間違うことによって、脳は正しい社会活動を営める
先ほど言ったように、私たちは楽しかった昔を思い出しても、他人のひどい言動や、自分自身の恥ずかしい行為などを次々と思い出し、最終的には不愉快になることが多くあります。
私たちはよいことばかりを思い出すことはできず、屈辱や失敗などの嫌なことを連鎖的に思い出すようになっているのです。
まさしく「記憶こそ苦のもと」であり、「もの思わざる」ことが一番なのです。また、楽しい過去も結局は嫌な思い出につながるので、「不思善」が大切になってきます。
近年、脳の研究が進んで、思春期の10〜12歳頃には、感情や本能をつかさどる辺縁系や帯状回が発達することがわかってきました。性ホルモンが旺盛になる18〜20歳になると、性的な関心や行動が増えます。
一方、感情や性的衝動をコントロールするのは大脳新皮質です。しかし、思春期には大脳新皮質の発達が不十分で、感情が爆発したり、性衝動につき動かされたりすることが多く見られます。
脳の仕組みが完成するためには、この思春期にどんな教育を受けるか、誰と知り合い、どんな経験をするかが非常に重要です。
若い時に間違いを犯すことはもちろん避けられません。しかし、間違うことによって、脳は正しい社会活動を営めるように育っていくのです。
過去の失敗があるから、今の私がある
私はほかの人たちと変わっているところが多く、まわりの人にずいぶん嫌な思いをさせただろうと、よく思います。

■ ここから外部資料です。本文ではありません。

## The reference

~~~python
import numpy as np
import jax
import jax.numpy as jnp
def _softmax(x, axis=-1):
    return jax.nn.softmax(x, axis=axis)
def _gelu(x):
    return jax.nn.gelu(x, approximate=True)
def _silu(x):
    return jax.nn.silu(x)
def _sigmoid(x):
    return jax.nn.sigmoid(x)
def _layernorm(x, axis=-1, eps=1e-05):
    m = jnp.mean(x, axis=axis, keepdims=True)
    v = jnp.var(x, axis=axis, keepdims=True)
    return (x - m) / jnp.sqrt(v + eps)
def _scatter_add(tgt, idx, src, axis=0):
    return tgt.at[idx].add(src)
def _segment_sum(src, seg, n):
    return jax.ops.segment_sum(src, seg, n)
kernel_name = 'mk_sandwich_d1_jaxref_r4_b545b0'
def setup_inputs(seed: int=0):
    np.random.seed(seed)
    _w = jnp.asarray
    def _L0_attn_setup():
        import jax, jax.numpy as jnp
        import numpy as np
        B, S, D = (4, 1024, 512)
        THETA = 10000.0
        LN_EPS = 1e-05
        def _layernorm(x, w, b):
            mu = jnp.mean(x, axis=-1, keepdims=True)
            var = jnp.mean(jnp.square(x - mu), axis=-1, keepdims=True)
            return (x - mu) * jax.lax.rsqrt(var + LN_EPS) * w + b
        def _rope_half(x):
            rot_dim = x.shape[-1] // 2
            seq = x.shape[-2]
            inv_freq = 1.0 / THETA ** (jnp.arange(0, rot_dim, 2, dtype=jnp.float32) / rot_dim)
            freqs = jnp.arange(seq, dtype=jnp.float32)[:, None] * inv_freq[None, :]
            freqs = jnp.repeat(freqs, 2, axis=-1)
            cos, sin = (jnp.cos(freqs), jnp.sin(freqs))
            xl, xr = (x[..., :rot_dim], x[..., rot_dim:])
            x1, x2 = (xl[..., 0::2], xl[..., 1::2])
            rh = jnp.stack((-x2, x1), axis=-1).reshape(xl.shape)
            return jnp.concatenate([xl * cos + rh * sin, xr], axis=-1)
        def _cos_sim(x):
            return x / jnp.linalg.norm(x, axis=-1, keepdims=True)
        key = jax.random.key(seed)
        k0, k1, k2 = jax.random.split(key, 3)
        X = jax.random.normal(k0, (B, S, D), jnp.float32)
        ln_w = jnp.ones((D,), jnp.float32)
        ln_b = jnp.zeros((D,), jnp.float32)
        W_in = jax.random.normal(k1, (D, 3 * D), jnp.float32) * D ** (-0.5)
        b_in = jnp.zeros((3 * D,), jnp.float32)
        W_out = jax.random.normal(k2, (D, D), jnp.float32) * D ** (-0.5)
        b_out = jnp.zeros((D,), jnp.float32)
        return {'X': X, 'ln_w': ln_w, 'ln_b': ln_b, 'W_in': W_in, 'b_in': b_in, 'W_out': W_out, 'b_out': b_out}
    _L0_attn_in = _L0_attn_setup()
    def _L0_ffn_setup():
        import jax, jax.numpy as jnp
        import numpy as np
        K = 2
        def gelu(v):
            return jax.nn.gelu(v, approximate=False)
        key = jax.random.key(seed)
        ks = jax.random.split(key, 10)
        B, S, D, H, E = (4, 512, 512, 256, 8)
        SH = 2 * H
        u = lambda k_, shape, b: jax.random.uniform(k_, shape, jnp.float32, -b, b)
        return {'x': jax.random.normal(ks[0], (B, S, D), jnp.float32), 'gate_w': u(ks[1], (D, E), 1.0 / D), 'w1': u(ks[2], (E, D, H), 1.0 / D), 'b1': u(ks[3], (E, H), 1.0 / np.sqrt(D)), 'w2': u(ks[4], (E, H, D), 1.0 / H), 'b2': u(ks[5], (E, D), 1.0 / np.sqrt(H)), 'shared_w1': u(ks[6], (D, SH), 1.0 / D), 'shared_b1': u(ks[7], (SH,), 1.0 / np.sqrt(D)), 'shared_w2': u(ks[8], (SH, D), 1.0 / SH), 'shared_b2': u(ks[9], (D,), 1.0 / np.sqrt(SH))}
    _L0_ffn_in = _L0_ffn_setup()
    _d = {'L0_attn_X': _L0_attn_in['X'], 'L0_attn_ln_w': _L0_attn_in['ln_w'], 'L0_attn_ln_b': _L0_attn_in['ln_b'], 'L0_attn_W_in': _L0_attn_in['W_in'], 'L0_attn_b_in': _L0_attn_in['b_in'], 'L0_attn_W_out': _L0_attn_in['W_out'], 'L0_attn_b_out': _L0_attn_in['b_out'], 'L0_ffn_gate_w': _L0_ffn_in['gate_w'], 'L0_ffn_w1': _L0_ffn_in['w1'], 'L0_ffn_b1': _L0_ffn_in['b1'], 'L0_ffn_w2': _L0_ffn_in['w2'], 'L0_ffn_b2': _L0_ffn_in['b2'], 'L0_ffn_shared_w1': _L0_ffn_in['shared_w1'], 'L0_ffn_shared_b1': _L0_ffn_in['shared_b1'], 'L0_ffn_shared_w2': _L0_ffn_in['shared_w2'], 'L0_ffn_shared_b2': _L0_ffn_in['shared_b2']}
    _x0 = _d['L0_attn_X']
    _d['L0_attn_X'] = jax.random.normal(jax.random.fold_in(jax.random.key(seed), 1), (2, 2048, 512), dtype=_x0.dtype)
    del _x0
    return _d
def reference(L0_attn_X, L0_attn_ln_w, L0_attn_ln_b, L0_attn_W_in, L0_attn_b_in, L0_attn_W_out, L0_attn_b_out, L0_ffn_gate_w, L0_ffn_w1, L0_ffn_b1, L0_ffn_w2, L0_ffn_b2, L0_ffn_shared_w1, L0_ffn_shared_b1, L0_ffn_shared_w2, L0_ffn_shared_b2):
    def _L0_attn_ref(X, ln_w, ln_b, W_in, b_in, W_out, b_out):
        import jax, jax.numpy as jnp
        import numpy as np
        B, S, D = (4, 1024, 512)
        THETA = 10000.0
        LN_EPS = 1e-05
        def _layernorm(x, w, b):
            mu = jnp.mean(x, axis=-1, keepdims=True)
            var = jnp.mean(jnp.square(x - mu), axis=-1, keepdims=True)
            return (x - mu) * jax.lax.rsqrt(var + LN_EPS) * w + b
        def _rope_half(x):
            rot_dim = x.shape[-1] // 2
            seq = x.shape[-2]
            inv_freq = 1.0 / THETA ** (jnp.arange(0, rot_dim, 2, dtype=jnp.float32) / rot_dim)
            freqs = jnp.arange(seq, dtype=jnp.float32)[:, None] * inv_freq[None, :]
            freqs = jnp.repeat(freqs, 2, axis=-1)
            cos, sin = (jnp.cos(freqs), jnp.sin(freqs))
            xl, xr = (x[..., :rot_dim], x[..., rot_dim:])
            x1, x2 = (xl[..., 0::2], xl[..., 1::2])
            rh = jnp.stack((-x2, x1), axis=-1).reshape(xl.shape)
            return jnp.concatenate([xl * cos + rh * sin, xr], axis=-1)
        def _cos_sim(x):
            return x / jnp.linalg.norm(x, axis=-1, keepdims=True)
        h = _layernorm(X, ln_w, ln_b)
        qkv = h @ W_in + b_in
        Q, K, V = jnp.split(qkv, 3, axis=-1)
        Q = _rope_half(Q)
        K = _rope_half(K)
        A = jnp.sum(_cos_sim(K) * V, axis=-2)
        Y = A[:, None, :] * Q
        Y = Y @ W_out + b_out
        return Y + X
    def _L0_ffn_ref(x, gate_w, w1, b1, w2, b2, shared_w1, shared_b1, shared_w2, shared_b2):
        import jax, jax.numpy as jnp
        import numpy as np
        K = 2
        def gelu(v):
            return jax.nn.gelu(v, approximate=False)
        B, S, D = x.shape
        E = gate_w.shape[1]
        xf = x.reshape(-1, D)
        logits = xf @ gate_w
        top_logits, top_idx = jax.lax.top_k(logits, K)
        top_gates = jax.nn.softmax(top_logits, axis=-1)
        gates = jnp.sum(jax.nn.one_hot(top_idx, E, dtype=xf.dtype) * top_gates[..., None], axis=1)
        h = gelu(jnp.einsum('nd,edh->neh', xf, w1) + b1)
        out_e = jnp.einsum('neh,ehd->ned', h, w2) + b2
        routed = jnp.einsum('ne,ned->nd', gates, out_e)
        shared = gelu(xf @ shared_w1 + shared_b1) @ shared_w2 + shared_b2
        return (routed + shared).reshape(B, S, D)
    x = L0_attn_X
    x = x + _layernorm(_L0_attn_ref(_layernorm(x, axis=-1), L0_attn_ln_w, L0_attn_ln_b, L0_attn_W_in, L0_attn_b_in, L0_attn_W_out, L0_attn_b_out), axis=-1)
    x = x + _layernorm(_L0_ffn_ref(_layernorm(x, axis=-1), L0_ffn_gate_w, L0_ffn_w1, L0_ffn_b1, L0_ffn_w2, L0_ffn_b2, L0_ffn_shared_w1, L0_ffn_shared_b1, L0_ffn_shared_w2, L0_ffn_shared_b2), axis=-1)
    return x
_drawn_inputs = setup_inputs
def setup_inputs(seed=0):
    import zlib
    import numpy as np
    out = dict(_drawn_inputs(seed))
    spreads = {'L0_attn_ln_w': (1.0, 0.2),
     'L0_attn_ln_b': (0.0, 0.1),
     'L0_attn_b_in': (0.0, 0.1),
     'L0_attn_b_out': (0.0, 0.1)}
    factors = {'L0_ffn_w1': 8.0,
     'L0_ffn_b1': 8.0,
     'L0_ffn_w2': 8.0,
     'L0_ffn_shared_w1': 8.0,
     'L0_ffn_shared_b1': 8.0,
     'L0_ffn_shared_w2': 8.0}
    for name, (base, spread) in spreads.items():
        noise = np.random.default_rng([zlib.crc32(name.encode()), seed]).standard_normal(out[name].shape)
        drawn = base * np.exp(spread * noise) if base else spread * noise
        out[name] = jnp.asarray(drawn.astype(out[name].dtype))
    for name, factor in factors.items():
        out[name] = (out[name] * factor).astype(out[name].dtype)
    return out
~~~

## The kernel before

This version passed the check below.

誰も気がつかないような間違いもたくさん犯しました。それどころか、実際に間違ったことをしていなくても、「もし間違いを犯していたら、どんなことになっていただろう」などと心配したものです。
そのように、私は過去の出来事について、いつも恥じ入り、自分はダメだと自己批判してきました。
しかし、今は違います。過去の出来事は、脳が完成し、よりよい生き方ができるために避けられなかったことだと思うようになりました。
過去の失敗があるから、今の私があります。過去の失敗がなかったら、今の私はないのです。
親の目を盗んでお金を使ったこと、自己主張が強すぎて嫌われたであろうことも、今の私と切り離せません。
そのような経験をした自分が、今の自分になったのです。あの欠点、あの失敗のあった自分の延長が今の自分であり、恥ずかしい過去も自分の一部であって切り離せないのです。
一方、そう思うようになっても、過去を思い出しては自分を責める性癖を根だやしにすることは、やはりできません。そのため、「もの思わざるは仏の稽古なり」と、いつも口癖のように唱えています。
過去は日刊雑誌。読んだらすぐに処分しておこう。
自分の頭を「記憶のゴミ屋敷」にしてはなりません。